‘What are we supposed to feel here?’ Education reformers look for answers amid a blue wave

Democrats flipped statehouses, won governorships, and gained control of the House this month, even as a handful of the most high-profile contests slipped from their grasp.

But the blue wave swept in a number of politicians who campaigned against key elements of the education reform agenda, including charter schools and test-based accountability for schools and teachers.

That, along with the unpopularity of charter supporter Education Secretary Betsy DeVos on the left, makes it a precarious moment for Democrats who support this particular brand of education reform. Many of them gathered in Boulder, Colorado, this week at the annual Philos Conference put on by a group affiliated with Democrats For Education Reform.

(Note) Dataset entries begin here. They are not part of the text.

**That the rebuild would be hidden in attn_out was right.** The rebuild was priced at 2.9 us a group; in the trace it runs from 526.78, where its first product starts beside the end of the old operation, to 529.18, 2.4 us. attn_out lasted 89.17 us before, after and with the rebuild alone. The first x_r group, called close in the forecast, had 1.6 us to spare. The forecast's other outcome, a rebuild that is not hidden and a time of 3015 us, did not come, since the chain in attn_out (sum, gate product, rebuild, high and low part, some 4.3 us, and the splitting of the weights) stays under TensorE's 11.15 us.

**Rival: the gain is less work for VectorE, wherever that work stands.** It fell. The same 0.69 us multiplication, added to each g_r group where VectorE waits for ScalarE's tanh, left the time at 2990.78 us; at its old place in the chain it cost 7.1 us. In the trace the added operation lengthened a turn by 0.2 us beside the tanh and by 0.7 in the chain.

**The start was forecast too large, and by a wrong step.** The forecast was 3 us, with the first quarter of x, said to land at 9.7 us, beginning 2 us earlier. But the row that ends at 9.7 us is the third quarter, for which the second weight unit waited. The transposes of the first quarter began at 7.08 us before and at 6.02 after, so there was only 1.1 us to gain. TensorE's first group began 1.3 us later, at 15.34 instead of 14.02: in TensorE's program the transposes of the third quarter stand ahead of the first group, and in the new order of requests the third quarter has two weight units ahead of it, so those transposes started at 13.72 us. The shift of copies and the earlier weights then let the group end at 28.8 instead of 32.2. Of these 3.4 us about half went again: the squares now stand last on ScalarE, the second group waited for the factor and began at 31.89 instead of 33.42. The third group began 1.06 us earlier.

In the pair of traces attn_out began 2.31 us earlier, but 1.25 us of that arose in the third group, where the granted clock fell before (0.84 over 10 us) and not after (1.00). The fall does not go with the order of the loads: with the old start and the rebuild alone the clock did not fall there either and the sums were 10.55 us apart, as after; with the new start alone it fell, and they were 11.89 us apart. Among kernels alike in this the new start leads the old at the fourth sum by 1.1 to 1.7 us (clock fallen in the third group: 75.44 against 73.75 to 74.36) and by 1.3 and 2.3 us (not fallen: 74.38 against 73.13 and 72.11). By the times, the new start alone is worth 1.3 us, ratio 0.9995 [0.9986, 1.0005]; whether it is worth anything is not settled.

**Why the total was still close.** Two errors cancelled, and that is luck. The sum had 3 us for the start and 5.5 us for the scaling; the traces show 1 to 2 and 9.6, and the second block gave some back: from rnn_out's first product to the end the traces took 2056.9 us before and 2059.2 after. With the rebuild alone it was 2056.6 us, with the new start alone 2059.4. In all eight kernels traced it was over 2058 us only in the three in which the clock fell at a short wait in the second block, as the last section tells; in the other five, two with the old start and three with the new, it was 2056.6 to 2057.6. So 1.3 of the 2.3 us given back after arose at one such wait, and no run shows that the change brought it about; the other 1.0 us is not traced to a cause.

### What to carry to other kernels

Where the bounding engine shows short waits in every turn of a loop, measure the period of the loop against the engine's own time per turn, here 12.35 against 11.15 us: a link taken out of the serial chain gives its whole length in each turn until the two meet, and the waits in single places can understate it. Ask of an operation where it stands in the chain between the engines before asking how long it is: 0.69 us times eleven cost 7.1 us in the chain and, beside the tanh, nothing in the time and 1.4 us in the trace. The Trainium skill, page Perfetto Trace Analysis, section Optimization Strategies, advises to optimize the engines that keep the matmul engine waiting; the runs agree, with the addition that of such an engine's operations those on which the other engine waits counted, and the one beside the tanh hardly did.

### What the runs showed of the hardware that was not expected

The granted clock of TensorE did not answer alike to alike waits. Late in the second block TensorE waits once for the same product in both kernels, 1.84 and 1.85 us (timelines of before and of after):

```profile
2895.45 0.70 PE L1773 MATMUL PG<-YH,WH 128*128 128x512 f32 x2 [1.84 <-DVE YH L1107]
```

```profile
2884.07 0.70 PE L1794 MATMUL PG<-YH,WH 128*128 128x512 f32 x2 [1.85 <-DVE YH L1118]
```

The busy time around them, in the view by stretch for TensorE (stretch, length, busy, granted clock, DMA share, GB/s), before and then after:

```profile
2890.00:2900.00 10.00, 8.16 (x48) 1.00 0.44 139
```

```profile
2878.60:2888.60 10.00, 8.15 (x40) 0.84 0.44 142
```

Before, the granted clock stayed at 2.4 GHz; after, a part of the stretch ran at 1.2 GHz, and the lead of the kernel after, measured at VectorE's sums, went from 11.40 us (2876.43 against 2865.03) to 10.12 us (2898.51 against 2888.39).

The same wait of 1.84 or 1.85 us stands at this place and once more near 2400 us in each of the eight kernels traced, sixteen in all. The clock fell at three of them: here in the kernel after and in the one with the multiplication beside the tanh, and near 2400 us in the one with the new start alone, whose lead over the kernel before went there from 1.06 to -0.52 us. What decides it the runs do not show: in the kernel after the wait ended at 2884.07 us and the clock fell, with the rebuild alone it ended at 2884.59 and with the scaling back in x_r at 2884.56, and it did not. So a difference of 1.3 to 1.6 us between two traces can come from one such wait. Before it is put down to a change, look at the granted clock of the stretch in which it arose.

Democratic political strategists James Carville and Joel Benenson told the audience members that they need to tell success stories, keep working with politicians across the ideological spectrum, hold teachers up as heroes, and be cautious about the alliances they form, whether with unscrupulous charter operators or more conservative school reform advocates whose priorities are simply too different.

“Education reform advocates have many successful stories to tell around the country,” Carville said. “We also have to understand that there are a lot of shoddy operators out there, a lot of education flim-flam people who make money off these children and don’t care about them.”

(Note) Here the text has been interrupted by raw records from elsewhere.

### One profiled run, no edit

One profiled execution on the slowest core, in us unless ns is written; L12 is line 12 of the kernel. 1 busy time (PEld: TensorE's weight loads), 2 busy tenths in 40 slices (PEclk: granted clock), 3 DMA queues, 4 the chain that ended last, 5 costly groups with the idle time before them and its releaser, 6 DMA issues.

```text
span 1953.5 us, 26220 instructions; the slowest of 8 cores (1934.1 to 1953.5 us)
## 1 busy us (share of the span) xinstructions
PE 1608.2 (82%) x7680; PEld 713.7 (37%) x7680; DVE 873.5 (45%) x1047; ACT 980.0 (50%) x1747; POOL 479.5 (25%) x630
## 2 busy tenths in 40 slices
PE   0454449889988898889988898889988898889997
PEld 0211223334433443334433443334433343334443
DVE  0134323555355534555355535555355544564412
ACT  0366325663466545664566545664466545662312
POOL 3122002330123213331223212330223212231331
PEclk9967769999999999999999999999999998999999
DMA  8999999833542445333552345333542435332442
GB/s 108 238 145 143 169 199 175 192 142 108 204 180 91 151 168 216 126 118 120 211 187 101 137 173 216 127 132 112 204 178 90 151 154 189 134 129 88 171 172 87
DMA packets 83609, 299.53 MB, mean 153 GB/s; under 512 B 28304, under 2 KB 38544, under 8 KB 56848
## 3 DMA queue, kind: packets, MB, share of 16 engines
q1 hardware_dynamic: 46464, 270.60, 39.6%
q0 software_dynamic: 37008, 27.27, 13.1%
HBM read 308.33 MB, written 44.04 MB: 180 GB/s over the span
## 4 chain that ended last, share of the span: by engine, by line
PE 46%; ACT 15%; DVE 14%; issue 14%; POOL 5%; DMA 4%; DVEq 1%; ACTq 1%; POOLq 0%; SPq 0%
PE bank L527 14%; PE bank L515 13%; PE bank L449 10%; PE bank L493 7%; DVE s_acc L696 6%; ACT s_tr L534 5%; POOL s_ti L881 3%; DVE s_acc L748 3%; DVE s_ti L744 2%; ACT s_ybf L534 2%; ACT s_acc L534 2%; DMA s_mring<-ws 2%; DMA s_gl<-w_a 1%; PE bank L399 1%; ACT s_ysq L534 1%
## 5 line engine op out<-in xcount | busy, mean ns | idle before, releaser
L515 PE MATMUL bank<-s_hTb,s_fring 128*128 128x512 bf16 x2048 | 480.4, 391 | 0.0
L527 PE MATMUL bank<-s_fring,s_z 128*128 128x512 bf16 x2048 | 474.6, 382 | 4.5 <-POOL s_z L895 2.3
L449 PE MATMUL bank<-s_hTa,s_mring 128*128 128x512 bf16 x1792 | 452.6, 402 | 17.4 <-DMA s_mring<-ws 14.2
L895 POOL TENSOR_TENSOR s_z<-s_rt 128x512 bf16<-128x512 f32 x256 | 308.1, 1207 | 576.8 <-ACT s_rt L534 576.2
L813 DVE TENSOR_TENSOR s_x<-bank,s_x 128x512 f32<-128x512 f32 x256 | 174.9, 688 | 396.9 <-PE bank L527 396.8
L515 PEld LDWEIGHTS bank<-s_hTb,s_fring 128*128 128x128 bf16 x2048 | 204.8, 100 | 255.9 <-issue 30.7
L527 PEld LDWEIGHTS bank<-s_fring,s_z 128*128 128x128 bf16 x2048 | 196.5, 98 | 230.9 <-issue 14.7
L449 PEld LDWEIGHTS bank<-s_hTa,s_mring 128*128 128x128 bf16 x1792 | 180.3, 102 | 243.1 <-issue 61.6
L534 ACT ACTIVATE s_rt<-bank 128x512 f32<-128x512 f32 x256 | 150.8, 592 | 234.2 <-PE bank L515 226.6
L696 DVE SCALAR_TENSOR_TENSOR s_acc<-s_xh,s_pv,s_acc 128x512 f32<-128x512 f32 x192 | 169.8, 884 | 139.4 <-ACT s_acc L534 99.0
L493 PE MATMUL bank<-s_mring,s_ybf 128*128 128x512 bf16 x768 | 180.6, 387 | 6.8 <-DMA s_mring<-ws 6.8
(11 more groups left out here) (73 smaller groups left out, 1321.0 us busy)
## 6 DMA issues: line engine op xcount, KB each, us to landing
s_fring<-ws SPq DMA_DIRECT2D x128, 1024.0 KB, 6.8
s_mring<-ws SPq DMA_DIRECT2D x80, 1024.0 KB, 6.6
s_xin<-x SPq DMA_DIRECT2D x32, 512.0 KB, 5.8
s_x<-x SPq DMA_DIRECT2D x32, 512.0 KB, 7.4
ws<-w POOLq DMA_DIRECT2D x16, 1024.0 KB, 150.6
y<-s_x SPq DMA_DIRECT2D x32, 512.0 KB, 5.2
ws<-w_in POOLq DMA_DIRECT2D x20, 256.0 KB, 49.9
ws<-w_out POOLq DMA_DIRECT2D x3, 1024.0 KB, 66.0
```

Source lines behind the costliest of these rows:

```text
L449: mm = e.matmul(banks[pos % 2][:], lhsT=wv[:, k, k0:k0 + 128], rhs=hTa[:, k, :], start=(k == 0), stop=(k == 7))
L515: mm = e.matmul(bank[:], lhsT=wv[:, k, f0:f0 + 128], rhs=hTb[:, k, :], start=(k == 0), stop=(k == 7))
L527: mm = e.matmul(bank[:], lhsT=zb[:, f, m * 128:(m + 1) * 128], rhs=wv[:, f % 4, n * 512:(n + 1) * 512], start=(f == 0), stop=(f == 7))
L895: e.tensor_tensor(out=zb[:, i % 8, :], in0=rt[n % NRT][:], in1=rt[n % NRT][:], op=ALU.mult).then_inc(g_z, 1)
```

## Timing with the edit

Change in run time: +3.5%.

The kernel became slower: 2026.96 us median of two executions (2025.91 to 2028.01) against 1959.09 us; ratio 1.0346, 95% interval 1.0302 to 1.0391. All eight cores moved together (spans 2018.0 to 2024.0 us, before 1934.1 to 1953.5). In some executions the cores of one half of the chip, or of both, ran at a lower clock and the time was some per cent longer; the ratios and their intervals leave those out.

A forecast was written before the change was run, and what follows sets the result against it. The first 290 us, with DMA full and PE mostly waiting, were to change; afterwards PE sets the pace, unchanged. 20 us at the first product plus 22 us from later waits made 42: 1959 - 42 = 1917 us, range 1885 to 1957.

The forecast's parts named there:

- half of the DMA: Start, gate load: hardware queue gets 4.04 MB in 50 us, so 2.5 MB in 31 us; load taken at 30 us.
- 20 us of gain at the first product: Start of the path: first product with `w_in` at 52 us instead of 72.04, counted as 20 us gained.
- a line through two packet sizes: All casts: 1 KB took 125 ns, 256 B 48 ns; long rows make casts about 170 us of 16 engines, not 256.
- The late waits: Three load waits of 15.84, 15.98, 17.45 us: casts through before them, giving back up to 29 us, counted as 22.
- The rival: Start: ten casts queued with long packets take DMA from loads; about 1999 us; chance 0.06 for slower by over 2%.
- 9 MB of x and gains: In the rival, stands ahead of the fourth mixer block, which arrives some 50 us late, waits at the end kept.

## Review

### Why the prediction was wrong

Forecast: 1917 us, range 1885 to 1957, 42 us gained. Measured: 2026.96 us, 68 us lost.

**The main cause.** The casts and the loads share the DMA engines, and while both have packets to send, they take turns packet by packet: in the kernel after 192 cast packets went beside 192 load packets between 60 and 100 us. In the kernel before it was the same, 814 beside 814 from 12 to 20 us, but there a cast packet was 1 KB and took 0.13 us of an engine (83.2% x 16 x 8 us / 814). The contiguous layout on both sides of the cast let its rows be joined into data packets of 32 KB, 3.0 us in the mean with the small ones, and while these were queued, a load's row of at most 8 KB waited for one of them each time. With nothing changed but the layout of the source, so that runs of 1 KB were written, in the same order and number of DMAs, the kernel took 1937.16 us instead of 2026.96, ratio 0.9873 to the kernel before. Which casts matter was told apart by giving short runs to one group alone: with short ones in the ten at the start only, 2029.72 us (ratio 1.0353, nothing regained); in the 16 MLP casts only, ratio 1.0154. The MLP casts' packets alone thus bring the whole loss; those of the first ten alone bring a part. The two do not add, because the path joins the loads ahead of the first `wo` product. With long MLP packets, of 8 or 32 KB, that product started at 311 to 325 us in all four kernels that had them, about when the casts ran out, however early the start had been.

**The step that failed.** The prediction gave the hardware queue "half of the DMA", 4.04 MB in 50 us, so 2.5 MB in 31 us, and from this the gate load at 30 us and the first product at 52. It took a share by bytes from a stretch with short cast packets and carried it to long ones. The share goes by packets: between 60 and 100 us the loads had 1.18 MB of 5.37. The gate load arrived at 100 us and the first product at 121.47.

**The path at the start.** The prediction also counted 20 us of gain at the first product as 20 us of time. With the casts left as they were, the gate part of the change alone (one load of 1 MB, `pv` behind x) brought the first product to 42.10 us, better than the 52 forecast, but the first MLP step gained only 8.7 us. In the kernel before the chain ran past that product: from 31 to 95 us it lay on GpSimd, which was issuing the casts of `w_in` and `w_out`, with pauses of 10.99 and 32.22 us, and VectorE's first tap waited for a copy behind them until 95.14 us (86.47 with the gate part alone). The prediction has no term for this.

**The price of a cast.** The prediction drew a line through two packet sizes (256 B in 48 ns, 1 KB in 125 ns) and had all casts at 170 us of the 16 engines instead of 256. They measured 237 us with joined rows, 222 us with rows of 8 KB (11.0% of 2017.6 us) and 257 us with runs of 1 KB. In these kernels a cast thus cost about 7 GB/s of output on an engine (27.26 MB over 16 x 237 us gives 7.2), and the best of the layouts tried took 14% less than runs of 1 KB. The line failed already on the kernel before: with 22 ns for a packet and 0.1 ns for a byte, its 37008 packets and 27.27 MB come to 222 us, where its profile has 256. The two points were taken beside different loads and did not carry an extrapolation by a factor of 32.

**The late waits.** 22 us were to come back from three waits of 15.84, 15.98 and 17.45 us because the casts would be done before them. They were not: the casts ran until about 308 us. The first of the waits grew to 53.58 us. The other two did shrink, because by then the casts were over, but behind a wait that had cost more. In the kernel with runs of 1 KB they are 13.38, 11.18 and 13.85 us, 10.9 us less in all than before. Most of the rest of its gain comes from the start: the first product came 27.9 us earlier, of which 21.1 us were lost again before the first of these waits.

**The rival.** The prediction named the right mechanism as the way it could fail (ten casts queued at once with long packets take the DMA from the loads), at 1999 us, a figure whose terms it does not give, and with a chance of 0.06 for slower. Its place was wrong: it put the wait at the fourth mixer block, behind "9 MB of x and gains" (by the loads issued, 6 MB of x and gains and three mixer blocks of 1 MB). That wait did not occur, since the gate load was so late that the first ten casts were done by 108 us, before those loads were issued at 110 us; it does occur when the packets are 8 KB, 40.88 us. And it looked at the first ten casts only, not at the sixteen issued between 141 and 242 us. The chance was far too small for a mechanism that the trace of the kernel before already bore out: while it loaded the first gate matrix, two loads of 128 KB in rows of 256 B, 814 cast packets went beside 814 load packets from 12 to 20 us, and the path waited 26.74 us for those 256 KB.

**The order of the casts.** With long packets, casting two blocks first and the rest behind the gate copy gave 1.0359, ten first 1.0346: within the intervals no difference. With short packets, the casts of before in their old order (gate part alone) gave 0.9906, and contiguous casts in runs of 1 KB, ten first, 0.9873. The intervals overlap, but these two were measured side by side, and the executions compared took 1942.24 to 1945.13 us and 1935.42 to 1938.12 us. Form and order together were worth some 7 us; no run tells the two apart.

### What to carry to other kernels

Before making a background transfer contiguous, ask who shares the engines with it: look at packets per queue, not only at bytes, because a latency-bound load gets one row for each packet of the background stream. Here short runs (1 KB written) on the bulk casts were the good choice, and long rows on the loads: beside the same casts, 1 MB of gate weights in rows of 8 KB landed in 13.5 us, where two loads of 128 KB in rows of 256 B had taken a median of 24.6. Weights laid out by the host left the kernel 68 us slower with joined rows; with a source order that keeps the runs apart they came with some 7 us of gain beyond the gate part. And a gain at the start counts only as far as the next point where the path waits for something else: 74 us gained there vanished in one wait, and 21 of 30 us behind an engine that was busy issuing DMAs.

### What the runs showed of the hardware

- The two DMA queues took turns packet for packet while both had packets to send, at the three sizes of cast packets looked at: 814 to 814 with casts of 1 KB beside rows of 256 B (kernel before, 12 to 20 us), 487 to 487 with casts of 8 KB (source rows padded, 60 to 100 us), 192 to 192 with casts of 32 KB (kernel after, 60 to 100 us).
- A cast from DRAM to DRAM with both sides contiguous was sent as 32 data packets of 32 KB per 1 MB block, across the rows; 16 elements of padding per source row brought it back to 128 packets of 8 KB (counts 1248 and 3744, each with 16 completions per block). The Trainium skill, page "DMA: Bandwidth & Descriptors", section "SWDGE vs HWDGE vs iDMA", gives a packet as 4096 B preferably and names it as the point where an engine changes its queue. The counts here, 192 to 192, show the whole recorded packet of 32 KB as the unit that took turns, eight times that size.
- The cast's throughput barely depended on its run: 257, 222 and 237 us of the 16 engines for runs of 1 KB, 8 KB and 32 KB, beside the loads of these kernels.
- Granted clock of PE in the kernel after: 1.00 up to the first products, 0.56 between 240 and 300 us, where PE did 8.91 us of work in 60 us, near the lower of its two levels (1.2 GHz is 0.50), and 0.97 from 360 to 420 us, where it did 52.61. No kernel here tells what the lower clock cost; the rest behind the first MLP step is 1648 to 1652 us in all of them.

Carville derided the idea of using taxpayer money for religious schools in particular.

“There are a lot of people who claim to be in your sphere who are not in it, and we have got to be very careful of that,” he said.

Both Carville, who made his national reputation working for former President Bill Clinton’s campaign, and Benenson, who worked for the campaigns of former President Barack Obama and Hillary Clinton, acknowledged that they are not darlings of the left-most wing of the Democratic Party. They said that they continue to believe that elections will be won more often by appealing to moderates than by energizing the most progressive voters, and warned of the dangers of “litmus tests” for candidates, especially at the presidential level.

“The first objective of a political party is to win the election, not win the argument,” Carville said. “We win the argument every time, but if we don’t win the election, it’s not worth a damn.”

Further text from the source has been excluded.